Records from a collection |
"""
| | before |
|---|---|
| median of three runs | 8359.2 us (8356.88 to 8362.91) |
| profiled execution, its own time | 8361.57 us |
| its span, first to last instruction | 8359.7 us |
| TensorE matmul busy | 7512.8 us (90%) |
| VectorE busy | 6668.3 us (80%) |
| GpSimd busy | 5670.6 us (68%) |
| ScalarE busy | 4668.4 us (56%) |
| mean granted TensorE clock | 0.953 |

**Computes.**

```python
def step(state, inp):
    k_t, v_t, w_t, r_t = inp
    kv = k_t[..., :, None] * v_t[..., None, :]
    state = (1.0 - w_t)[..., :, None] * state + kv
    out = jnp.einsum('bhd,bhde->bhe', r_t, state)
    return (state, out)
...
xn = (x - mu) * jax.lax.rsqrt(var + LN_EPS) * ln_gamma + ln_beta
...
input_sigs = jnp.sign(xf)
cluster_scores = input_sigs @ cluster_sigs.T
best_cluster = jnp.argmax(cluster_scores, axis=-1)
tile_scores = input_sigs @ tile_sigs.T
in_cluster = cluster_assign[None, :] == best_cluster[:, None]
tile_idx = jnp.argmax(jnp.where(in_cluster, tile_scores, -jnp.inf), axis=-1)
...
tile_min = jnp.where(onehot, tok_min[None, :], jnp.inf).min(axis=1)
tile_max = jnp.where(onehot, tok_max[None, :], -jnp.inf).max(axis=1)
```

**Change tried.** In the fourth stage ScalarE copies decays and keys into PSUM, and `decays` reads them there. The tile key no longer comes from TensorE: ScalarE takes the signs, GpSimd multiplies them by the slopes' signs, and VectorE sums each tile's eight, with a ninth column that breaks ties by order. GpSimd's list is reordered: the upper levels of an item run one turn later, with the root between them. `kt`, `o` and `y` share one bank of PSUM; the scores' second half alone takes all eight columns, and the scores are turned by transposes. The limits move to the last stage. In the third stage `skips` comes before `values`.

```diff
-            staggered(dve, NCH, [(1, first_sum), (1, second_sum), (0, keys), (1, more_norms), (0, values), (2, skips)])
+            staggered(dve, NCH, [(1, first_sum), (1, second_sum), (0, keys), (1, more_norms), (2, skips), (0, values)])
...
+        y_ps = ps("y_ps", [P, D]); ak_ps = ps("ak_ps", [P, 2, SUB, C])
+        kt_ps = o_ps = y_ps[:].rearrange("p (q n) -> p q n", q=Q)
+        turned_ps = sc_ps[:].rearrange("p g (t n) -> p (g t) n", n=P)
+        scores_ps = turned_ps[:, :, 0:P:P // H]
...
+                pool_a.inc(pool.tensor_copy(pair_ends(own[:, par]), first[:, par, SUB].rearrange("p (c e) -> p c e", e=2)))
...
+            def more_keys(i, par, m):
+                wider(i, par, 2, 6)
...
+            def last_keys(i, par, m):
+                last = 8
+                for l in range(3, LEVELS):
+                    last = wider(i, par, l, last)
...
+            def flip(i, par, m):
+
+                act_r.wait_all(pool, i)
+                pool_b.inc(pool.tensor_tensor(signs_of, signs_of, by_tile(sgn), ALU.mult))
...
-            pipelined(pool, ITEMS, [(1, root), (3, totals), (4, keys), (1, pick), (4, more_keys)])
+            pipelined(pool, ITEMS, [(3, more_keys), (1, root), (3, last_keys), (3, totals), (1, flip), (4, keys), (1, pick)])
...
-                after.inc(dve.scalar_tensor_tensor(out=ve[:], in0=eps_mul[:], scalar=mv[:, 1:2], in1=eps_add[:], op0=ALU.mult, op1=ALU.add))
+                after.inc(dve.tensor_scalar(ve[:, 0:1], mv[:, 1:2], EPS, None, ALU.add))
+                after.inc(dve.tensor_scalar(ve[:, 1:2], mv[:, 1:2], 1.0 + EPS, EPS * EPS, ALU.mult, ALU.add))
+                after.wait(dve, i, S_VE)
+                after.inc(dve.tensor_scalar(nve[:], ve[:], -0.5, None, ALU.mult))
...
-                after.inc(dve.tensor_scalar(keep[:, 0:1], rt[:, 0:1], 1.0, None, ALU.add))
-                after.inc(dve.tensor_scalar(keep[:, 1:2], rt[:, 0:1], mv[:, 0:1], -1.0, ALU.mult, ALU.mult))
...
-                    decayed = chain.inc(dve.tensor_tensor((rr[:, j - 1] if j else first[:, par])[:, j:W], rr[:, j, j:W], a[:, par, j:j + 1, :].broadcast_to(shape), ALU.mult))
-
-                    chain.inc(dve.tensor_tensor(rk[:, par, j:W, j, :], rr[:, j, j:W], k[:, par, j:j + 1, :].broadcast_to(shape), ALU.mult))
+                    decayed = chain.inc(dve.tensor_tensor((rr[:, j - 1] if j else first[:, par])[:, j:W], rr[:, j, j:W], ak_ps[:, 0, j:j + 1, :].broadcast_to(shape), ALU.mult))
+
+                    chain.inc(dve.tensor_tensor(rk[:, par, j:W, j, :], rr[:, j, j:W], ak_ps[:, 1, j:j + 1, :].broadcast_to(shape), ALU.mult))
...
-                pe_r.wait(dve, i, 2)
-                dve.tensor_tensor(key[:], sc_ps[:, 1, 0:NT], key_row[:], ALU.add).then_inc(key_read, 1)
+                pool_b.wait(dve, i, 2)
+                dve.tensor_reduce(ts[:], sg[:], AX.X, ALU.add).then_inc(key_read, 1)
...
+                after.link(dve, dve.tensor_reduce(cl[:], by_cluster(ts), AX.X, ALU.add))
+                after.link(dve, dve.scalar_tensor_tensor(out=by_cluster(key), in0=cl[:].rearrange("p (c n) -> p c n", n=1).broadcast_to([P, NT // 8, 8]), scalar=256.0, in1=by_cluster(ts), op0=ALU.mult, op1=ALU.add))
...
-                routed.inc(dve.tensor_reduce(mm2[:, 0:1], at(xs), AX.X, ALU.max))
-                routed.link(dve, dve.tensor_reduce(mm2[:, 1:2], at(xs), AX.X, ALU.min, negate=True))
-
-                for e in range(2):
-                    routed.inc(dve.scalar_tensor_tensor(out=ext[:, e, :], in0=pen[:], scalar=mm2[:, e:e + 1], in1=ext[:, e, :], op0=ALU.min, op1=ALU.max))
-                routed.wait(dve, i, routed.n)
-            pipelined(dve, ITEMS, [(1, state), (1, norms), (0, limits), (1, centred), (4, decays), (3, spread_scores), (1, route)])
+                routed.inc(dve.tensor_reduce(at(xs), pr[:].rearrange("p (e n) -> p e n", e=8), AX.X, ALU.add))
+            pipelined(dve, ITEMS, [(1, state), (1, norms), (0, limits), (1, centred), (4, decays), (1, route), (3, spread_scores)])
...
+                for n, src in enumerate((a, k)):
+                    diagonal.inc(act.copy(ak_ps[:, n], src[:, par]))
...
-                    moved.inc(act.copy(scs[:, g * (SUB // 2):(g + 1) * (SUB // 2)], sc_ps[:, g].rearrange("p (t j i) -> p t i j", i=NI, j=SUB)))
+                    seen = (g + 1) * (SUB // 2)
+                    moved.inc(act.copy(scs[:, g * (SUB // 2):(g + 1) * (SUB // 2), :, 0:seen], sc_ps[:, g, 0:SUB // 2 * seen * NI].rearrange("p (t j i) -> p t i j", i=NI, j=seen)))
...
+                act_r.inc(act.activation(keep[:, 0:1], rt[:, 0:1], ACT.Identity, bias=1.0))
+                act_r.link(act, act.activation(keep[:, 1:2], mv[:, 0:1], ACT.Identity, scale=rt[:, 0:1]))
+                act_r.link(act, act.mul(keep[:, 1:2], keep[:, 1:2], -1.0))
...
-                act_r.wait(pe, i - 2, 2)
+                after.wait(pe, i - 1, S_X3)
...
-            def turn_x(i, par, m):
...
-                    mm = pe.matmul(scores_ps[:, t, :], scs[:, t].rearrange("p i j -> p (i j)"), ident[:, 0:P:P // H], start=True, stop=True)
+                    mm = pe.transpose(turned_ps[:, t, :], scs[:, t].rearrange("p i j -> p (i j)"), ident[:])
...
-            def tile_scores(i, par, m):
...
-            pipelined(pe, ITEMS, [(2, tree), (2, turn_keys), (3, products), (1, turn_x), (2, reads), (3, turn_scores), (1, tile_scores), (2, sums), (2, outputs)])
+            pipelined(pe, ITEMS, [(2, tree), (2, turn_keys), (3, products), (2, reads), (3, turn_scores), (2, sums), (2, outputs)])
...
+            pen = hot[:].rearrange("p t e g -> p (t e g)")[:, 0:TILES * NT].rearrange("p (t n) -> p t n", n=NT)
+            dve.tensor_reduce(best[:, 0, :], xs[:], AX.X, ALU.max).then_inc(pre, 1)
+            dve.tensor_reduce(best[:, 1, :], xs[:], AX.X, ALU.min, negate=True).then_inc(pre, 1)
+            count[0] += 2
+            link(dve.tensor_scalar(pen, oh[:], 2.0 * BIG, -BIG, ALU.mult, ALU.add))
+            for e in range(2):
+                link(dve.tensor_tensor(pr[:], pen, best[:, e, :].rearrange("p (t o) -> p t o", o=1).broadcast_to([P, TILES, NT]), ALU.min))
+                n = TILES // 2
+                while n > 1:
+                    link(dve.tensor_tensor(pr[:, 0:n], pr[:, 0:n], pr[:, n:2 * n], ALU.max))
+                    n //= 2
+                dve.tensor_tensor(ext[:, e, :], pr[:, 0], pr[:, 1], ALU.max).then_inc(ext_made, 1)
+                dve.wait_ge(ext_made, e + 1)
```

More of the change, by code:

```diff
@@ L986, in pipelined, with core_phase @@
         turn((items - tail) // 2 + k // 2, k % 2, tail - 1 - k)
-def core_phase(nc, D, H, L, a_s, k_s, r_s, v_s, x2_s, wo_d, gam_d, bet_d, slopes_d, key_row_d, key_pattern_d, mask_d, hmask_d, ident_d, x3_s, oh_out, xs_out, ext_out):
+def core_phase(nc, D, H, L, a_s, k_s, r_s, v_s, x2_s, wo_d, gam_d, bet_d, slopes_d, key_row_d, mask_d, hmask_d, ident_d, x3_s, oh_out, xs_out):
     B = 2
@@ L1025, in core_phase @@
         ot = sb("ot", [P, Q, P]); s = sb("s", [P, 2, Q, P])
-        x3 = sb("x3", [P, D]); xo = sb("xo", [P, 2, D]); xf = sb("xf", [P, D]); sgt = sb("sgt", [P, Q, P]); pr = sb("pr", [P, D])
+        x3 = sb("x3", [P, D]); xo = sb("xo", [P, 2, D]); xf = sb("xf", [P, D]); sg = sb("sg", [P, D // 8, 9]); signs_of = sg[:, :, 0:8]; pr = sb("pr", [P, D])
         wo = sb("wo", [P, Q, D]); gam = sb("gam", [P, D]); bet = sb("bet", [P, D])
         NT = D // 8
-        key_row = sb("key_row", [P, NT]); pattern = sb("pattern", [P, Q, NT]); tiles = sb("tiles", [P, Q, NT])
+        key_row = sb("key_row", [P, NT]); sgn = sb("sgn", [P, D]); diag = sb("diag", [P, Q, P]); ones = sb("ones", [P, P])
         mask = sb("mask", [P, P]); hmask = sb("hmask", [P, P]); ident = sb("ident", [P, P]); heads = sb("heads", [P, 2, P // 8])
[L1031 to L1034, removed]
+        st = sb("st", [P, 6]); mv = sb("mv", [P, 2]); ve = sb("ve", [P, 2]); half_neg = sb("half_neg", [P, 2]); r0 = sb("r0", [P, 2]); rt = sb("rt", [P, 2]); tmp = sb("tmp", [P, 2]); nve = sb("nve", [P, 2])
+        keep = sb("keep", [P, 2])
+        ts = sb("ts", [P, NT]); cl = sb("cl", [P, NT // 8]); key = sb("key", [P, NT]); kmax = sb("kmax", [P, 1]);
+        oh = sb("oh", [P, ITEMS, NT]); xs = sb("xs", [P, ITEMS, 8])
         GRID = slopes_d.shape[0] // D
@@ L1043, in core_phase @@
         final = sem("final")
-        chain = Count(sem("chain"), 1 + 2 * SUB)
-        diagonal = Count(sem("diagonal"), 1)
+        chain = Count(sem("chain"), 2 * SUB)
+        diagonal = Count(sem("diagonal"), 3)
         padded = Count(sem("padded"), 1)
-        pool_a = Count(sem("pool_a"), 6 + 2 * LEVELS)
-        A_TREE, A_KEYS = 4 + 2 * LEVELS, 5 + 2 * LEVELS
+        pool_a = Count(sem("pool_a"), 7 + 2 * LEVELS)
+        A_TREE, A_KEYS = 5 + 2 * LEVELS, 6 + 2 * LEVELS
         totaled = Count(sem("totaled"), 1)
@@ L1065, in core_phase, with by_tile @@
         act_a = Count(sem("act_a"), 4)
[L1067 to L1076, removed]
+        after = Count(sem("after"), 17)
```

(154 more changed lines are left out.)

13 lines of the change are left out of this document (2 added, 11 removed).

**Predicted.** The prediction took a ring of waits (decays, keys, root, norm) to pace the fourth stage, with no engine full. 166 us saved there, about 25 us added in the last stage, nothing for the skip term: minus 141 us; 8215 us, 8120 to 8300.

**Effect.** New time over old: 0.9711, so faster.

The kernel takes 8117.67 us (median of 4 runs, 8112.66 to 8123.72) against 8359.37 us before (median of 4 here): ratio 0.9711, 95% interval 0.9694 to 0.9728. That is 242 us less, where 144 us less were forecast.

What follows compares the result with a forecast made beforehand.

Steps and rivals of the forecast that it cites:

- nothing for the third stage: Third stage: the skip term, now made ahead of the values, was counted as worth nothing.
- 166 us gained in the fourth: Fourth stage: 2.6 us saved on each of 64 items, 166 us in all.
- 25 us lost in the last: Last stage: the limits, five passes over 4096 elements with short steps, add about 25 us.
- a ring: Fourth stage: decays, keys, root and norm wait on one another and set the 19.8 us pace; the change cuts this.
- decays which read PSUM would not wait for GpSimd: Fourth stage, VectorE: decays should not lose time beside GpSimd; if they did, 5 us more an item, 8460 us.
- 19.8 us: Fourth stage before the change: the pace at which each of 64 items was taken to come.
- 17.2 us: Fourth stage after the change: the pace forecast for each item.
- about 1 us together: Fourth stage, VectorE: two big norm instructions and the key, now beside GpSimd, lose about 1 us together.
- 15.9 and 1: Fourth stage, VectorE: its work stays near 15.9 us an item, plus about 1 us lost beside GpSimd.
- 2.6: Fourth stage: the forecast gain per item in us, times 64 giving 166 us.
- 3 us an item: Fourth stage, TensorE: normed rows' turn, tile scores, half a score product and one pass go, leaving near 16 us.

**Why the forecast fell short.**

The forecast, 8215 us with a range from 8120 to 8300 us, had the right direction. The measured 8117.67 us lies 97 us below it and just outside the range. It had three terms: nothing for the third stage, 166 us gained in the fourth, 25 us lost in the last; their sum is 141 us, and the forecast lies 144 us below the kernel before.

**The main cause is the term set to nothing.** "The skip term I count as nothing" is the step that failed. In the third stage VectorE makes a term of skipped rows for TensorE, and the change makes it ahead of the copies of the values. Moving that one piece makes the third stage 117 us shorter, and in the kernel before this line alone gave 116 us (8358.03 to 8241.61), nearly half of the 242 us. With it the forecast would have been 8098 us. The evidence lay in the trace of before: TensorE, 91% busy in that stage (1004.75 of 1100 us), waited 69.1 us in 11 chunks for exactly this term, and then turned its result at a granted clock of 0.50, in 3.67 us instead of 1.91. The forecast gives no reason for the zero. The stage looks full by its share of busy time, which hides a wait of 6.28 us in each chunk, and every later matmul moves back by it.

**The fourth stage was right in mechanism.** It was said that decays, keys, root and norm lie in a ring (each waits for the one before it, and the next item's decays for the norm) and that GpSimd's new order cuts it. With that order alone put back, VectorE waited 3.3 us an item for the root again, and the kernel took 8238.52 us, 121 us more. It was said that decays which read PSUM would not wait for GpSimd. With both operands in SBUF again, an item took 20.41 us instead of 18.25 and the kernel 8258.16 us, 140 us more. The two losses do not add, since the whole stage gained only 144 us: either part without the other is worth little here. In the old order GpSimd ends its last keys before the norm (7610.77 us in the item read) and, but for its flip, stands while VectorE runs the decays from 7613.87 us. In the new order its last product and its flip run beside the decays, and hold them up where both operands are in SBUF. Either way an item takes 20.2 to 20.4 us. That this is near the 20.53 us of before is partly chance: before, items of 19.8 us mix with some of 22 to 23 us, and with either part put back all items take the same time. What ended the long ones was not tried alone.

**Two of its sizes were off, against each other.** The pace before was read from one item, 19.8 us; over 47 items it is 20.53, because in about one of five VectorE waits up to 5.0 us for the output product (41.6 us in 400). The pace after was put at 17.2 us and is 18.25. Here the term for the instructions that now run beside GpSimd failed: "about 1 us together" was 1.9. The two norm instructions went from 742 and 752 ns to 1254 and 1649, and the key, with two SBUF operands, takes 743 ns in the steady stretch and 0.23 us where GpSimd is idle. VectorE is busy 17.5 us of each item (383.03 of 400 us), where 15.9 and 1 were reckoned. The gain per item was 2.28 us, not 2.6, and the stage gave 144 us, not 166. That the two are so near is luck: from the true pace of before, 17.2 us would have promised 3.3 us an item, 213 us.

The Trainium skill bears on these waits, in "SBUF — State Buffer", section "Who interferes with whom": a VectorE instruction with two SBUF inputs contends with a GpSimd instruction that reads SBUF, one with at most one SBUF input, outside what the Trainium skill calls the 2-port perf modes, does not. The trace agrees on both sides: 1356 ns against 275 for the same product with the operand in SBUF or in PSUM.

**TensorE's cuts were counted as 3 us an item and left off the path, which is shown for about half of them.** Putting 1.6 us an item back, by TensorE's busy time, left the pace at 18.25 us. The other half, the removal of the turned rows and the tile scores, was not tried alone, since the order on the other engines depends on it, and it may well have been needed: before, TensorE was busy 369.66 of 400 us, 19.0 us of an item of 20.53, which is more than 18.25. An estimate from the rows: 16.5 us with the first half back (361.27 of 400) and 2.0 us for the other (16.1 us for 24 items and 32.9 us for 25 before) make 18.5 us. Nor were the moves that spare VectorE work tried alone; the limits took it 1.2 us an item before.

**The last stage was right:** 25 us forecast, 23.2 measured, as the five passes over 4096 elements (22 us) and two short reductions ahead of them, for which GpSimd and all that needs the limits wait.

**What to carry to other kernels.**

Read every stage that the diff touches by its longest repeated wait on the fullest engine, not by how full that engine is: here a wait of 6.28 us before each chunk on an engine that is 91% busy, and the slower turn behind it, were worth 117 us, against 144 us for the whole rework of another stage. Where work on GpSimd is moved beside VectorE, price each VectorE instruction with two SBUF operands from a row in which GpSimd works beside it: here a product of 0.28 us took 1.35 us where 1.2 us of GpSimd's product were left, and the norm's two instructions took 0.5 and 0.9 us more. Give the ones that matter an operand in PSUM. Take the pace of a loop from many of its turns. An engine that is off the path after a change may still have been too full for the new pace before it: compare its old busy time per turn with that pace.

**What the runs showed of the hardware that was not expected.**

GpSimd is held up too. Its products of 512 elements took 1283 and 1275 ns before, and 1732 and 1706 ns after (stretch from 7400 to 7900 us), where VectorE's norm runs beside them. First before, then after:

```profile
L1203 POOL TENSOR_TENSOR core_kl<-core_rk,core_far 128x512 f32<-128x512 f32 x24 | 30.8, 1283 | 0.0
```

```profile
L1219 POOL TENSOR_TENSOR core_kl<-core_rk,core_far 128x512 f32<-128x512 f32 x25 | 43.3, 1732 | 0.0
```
"""
"""
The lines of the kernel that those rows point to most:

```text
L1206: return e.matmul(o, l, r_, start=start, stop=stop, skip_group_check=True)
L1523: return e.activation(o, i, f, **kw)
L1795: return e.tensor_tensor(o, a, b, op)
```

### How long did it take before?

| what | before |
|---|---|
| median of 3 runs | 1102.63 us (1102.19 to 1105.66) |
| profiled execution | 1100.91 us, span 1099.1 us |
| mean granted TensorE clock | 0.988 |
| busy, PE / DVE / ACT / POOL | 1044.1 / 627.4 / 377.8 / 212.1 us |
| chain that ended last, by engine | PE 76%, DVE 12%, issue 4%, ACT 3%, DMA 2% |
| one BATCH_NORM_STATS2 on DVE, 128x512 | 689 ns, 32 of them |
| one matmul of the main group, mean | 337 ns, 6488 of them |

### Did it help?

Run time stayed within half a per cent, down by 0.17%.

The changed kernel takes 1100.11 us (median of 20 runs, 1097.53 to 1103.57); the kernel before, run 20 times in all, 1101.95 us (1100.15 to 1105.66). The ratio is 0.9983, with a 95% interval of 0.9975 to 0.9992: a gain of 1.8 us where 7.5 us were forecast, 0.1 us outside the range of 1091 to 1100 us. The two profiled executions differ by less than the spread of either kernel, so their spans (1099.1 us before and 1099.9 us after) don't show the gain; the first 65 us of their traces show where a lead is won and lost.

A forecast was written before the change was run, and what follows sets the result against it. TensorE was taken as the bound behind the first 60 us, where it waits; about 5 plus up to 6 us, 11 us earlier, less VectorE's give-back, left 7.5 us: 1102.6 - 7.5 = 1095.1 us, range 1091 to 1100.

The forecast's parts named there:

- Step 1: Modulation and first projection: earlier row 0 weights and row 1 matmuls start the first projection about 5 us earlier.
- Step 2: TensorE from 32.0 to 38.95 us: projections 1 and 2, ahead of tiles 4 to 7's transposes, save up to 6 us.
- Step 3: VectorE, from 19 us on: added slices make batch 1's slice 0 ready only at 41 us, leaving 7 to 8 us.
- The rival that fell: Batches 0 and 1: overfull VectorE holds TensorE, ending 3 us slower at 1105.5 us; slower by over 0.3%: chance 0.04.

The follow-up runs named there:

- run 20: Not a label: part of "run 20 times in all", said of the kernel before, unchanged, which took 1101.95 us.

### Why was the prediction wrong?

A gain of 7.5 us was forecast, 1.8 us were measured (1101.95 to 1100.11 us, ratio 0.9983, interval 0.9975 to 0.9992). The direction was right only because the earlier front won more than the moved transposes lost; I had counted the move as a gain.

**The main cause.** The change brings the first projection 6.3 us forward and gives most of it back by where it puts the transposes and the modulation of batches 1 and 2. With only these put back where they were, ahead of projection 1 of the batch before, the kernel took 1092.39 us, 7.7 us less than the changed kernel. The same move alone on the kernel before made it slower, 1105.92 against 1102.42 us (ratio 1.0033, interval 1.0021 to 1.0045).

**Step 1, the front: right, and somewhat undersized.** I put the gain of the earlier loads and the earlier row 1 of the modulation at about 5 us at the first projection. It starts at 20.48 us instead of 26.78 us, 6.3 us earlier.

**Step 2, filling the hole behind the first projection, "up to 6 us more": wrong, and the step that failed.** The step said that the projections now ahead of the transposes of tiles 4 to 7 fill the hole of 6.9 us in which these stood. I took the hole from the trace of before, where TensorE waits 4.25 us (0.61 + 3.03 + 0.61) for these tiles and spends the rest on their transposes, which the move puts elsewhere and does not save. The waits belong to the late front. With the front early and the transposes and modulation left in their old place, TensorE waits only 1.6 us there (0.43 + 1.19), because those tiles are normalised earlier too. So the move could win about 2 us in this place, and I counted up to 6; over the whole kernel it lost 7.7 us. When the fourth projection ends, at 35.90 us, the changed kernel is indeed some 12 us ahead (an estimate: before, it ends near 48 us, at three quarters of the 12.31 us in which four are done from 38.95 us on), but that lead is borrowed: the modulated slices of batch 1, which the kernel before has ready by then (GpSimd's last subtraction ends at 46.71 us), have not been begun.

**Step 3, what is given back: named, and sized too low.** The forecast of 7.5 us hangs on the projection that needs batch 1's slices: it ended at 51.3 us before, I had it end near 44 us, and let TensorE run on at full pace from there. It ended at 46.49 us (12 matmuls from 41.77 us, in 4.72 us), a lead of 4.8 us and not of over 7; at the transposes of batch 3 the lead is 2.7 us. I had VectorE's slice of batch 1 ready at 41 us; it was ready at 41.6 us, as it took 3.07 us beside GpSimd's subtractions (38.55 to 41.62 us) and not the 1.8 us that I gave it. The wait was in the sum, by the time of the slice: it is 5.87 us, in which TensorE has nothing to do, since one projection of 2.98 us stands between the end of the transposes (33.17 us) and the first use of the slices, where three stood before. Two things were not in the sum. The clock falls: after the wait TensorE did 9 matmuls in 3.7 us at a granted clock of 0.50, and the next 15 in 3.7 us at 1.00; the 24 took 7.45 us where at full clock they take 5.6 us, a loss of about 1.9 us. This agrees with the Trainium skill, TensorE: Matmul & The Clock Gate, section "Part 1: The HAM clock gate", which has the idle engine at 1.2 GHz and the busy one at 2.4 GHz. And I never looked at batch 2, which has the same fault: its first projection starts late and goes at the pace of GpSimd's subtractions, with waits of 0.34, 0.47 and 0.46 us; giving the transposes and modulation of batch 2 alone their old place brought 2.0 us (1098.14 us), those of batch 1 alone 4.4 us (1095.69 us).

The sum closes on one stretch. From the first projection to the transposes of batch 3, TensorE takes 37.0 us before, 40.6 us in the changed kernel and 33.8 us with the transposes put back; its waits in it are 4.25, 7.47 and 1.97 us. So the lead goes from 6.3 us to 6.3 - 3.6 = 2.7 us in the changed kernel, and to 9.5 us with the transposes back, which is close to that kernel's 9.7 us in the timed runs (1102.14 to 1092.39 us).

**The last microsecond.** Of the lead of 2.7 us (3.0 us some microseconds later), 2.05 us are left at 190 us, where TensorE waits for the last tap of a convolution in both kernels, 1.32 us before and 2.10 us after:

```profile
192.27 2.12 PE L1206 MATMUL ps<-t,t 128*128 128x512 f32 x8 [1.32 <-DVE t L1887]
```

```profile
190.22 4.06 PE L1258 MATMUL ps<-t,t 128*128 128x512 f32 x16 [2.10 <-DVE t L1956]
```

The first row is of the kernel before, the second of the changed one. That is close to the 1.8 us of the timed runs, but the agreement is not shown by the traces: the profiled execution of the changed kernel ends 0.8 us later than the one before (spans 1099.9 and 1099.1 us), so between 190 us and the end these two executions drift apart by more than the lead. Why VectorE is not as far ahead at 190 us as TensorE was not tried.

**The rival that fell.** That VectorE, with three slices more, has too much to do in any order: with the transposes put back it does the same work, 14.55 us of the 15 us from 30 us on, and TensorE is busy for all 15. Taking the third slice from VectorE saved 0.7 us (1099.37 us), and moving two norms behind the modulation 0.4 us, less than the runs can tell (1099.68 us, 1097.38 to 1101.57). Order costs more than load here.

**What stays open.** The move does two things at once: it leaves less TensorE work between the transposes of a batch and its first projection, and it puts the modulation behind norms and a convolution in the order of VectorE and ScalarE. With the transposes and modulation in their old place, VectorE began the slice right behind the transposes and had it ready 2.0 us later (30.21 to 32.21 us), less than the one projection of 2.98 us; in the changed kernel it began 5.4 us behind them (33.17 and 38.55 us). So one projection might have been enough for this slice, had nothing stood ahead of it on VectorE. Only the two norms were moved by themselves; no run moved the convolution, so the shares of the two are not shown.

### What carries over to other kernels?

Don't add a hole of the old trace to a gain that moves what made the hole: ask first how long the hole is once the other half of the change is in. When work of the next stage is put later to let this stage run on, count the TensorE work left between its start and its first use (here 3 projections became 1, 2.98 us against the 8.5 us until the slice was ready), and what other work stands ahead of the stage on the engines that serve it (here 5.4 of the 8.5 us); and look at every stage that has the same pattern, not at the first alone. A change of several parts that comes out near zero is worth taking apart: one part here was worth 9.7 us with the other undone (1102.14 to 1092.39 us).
"""
Activity | Return the lines above that include the string "once".

Exercise result |
**What stays open.** The move does two things at once: it leaves less TensorE work between the transposes of a batch and its first projection, and it puts the modulation behind norms and a convolution in the order of VectorE and ScalarE. With the transposes and modulation in their old place, VectorE began the slice right behind the transposes and had it ready 2.0 us later (30.21 to 32.21 us), less than the one projection of 2.98 us; in the changed kernel it began 5.4 us behind them (33.17 and 38.55 us). So one projection might have been enough for this slice, had nothing stood ahead of it on VectorE. Only the two norms were moved by themselves; no run moved the convolution, so the shares of the two are not shown.
Don't add a hole of the old trace to a gain that moves what made the hole: ask first how long the hole is once the other half of the change is in. When work of the next stage is put later to let this stage run on, count the TensorE work left between its start and its first use (here 3 projections became 1, 2.98 us against the 8.5 us until the slice was ready), and what other work stands ahead of the stage on the engines that serve it (here 5.4 of the 8.5 us); and look at every stage that has the same pattern, not at the first alone. A change of several parts that comes out near zero is worth taking apart: one part here was worth 9.7 us with the other undone (1102.14 to 1092.39 us).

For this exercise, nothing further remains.